As it turned out, my father had fallen and hit his head when he had gotten up to pee in the early morning. What time that was at I have no idea. Getting a straight answer out of my mother is near impossible, and her story (which she recounts in graphic gory detail) changes each time.  My father had asked my mother for help, and her response was to run outside and call for it from anyone who might hear. She encountered a bus driver who told her the number to dial an emergency (you know, the one everyone fucking knows) and when she got back inside she forgot it completely, thus she returned to the front yard. This is where she encountered the stranger who called 911, like a normal person, and took care of my father as instructed by the emergency operator.

After the surgeon removed a portion of his skull to relieve the massive amounts of bleeding, he was moved to the ICU. Room 11 for child 11. It was there that I was handed the gauntlet to be the one to make all of my father’s decisions. My mother couldn’t even grasp what was happening, and was distracted by my father in his hospital bed. So the nurse’s calmly rattled off their assessment of the situation and asked me how we were to proceed. I wasn’t ready to make these decisions. This man’s entire existence rested in the palm of my hands.

I had concluded that the hospital should keep him on life support until my Aunt arrived to say goodbye. Once she had had her moment with him, I gave the order and they removed the tubes. I told myself I wanted to be there when he went, but I regretted it almost instantly as I watched him arch his back, take his last breath, and hear his heart slowly stop beating. It is an image I will never forget.

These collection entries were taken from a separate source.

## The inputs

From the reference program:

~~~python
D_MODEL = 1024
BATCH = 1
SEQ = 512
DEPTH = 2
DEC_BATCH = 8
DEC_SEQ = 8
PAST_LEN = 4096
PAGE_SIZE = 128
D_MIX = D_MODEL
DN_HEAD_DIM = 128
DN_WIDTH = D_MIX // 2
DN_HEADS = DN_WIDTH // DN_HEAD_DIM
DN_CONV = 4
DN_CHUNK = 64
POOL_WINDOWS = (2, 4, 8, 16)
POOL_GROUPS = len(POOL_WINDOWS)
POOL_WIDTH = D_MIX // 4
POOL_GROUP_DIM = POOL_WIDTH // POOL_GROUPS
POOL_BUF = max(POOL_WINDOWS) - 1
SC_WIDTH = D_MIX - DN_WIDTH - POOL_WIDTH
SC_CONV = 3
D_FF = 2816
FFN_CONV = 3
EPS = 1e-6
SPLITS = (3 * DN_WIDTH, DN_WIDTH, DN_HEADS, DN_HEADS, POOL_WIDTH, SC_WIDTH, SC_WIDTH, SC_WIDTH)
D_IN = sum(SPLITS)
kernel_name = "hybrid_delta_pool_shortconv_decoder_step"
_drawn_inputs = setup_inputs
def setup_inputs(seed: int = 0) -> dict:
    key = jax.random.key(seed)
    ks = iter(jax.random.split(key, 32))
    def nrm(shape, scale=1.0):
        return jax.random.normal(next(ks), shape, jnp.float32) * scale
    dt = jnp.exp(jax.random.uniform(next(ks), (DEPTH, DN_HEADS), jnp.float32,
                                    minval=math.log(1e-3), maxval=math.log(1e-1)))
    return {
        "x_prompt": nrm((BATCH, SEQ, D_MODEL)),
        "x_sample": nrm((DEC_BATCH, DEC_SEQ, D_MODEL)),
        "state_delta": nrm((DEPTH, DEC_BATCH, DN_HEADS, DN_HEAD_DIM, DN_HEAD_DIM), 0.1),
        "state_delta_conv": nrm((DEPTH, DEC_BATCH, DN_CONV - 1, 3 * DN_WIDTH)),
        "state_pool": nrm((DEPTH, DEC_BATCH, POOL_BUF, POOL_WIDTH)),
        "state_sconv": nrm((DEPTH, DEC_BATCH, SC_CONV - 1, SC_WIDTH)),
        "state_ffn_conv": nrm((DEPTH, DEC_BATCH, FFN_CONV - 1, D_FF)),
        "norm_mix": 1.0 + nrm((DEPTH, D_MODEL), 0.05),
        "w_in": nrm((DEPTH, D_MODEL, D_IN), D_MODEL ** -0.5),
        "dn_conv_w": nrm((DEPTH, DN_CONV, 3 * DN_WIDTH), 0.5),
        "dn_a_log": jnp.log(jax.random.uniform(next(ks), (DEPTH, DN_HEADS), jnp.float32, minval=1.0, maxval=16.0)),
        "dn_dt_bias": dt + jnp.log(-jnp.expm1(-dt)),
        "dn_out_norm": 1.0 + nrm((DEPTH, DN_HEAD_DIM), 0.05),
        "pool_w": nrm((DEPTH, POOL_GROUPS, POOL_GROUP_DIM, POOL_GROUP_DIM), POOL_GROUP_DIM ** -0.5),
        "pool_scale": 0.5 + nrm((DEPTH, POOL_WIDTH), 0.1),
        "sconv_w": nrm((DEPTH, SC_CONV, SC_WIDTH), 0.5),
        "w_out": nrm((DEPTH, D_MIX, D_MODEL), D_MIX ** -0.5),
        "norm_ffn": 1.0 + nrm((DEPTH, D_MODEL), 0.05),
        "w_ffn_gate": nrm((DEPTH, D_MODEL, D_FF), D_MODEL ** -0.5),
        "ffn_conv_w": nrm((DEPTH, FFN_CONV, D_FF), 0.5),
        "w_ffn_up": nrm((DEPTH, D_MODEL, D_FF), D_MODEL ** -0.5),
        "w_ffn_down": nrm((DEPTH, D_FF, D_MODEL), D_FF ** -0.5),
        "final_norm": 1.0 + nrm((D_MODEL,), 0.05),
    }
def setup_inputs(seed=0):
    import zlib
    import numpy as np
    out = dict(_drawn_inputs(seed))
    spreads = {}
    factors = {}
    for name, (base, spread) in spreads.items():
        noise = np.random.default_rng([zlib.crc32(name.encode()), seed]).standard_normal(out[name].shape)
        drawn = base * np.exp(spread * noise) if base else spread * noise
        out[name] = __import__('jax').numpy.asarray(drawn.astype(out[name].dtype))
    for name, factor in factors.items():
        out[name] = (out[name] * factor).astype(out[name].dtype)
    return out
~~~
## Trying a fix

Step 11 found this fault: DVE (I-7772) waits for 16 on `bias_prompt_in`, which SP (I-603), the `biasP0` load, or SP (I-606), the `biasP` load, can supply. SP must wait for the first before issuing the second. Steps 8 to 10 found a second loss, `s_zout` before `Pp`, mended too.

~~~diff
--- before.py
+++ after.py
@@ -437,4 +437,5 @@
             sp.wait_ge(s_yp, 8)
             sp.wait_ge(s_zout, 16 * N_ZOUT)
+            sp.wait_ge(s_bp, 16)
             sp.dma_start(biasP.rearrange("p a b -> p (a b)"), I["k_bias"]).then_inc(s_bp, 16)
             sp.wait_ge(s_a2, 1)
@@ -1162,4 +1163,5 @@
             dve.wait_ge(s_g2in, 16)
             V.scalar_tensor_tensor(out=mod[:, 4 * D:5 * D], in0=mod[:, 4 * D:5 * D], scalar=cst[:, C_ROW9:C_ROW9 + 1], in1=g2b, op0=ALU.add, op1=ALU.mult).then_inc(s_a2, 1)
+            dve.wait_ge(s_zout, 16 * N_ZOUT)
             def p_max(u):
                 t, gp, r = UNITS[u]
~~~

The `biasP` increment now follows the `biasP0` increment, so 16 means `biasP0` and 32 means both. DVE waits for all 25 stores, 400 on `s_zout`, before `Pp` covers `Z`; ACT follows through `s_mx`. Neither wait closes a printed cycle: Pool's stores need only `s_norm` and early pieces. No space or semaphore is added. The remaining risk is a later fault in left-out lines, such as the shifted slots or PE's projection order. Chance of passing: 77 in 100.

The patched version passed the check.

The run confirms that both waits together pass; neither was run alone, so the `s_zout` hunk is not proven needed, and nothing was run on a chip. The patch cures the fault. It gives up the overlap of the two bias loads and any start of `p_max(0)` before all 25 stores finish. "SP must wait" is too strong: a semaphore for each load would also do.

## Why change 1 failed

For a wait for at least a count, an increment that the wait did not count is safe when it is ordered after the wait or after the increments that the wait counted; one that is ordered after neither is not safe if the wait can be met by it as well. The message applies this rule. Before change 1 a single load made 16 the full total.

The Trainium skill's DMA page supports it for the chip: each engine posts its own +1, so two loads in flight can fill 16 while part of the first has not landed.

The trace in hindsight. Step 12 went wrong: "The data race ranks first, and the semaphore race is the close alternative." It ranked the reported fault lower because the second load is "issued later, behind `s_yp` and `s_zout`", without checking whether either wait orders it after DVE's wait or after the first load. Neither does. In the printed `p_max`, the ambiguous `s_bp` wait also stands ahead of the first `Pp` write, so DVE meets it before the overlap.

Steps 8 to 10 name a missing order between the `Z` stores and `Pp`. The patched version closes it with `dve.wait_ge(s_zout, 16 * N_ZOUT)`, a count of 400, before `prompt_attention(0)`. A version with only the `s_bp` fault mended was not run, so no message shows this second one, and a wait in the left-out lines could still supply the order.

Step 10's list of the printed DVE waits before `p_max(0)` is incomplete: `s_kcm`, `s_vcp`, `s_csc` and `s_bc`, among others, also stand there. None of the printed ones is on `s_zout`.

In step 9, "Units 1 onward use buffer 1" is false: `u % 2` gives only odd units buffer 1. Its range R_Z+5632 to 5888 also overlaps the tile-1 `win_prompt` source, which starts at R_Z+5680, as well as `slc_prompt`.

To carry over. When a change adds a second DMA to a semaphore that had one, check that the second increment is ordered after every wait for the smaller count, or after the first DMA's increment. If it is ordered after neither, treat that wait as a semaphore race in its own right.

Today, two weeks from being told my father was mentally gone, I have to put on a brave front and lay his body in the earth. But before that, I must deliver his eulogy. One in which I most likely will not write and just deliver off the cuff; against the advisement of the preacher, but fuck him. However my own hatred to spite another person will only harm myself and I will inevitably detest myself for not even attempting bullet points.